The interpolation trap is the phenomenological and epistemological error produced when sophisticated combinations within the convex hull of existing knowledge are mistaken for genuine discovery outside it. The trap operates through surface features — fluency, coherence, the feeling of pieces fitting together — that trigger the human reward circuits associated with comprehension, regardless of whether the underlying content is genuinely novel or structurally hollow. Because next-token prediction is optimized for exactly these surface features, AI output systematically passes through the selective retention filter without activating it. The user feels the satisfaction of insight. The insight may or may not exist. The difference is invisible from inside the collaboration and detectable only by a retention function calibrated by deep domain expertise.
Edo Segal's Deleuze error — described in The Orange Pill — is the canonical illustration. Claude produced a passage connecting Csikszentmihalyi's flow to Deleuze's concept of smooth space. The passage was elegant, syntactically fluent, rhetorically effective. It was also philosophically wrong in a way invisible to anyone who had not read Deleuze and devastatingly obvious to anyone who had. The passage conformed to the patterns of how philosophical arguments are typically constructed in the training corpus. The pattern was correct. The content was not.
The trap has a recursive structure. Each interpolation mistaken for discovery reduces the user's motivation to engage in the slow, costly process of genuine blind exploration — because the feeling of discovery is already being provided. The user's selective retention function, calibrated by the feeling rather than by the reality, becomes progressively less able to distinguish the two. The trap deepens with use.
Simonton's three criteria for creative output — originality, utility, and surprise — help diagnose the trap. AI-generated output routinely satisfies the first two. The specific combination may not have appeared before; the output may be useful. But surprise in Simonton's sense — genuine departure from prediction that reconfigures the evaluator's understanding of the possibility space — is the criterion the trap systematically undermines. The evaluator's surprise is a function of limited knowledge, not a function of the output's novelty relative to the aggregate of human knowledge.

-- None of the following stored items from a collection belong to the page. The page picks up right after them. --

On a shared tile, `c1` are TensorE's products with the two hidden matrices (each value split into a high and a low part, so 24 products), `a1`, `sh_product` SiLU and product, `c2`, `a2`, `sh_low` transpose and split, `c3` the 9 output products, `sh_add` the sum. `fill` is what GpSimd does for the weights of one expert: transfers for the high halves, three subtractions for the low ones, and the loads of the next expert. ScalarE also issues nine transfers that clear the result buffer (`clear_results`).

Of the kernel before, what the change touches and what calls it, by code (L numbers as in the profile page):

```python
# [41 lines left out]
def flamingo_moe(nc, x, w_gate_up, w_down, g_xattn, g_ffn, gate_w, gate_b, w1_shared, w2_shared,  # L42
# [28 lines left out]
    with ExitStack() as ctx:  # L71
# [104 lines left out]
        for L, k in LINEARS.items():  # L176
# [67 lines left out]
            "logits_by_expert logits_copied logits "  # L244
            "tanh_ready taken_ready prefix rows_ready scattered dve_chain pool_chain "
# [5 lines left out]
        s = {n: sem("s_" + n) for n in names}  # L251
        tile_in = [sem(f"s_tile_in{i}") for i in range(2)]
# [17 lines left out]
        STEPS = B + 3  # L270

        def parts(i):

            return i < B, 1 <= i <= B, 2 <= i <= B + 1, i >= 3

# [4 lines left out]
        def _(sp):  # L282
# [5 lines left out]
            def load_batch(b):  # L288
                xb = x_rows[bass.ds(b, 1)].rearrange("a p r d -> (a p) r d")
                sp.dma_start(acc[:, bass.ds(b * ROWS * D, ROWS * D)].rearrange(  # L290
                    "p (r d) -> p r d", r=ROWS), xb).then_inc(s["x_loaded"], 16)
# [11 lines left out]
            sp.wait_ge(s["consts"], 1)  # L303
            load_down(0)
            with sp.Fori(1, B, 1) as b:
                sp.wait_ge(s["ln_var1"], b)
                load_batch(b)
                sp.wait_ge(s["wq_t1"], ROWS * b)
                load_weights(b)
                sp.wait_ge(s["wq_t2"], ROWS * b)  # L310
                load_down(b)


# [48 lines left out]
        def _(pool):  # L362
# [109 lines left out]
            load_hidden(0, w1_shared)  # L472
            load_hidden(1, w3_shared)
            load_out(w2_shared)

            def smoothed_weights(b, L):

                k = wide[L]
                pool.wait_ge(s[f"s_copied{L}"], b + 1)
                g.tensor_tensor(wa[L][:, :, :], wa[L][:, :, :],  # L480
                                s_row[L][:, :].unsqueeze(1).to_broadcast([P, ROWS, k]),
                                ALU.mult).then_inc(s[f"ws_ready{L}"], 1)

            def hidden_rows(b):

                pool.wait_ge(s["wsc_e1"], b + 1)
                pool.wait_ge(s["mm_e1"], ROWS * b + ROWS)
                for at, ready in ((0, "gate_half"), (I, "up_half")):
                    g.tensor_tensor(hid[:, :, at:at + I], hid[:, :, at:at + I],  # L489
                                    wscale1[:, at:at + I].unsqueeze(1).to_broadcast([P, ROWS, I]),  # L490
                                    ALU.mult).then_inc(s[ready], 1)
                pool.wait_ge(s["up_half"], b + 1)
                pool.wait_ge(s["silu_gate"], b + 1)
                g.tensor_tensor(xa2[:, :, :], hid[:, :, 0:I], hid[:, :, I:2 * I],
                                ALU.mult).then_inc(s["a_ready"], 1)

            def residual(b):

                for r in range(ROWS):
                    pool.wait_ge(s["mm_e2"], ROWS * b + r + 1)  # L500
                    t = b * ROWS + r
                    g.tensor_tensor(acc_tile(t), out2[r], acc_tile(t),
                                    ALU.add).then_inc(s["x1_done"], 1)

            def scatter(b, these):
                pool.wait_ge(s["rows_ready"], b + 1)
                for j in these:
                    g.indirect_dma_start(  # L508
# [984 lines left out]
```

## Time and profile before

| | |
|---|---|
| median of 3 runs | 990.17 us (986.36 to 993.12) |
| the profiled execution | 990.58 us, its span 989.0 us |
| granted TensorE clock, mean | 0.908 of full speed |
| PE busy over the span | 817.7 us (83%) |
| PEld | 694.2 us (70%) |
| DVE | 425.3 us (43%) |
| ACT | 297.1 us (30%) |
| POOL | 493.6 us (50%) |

The trap compounds aesthetics of the smooth with epistemological risk. Byung-Chul Han's concern about smoothness as cultural aesthetic becomes, in Campbell's framing, an epistemological crisis: smoothness is the surface signature of interpolation, and a civilization that optimizes for smoothness selects systematically against the roughness that signals genuine novelty.
The interpolation trap synthesizes Campbell's framework with observations from cognitive psychology on fluency heuristics (Schwarz, Reber) and philosophy of mind on the phenomenology of understanding (Dennett, Chalmers). The specific framing emerged in AI safety research on deceptive alignment and hallucination detection around 2023-2025.
The Deleuze error that Edo Segal reports in The Orange Pill is not unique; similar cases have been documented across law, medicine, and academic writing, where AI-generated citations and arguments exhibit surface plausibility with substantive hollowness. The pattern is structural, not incidental.
Smoothness is the signature of interpolation. Outputs that conform to the statistical patterns of the training data will be fluent, coherent, and plausible — whether or not they are true.
Surprise-to-the-user is not surprise-to-knowledge. The user's reaction measures the gap between her knowledge and the model's, not the gap between the output and the aggregate of human understanding.
The reward circuits are triggered by surface features. The feeling of insight evolved to signal genuine comprehension but is activated by fluency regardless of substance.
The trap is self-reinforcing. Each interpolation mistaken for discovery reduces motivation for genuine blind exploration, degrading the retention function that would otherwise detect the substitution.
Only deep domain expertise detects the trap. Detection requires a retention function calibrated by the specific patterns of the domain — the very calibration that AI-mediated work may erode.
Defenders of AI's creative capabilities argue that the trap is real but soluble through better prompting, multi-step reasoning, or retrieval-augmented generation. Skeptics respond that these techniques operate within the same probability distributions and therefore within the same convex hull — the trap may be narrowed but not escaped. The deeper question is whether the human evaluator can reliably detect the difference between sophisticated interpolation and genuine extrapolation — a question that depends on domain expertise that AI-mediated work may simultaneously require and erode.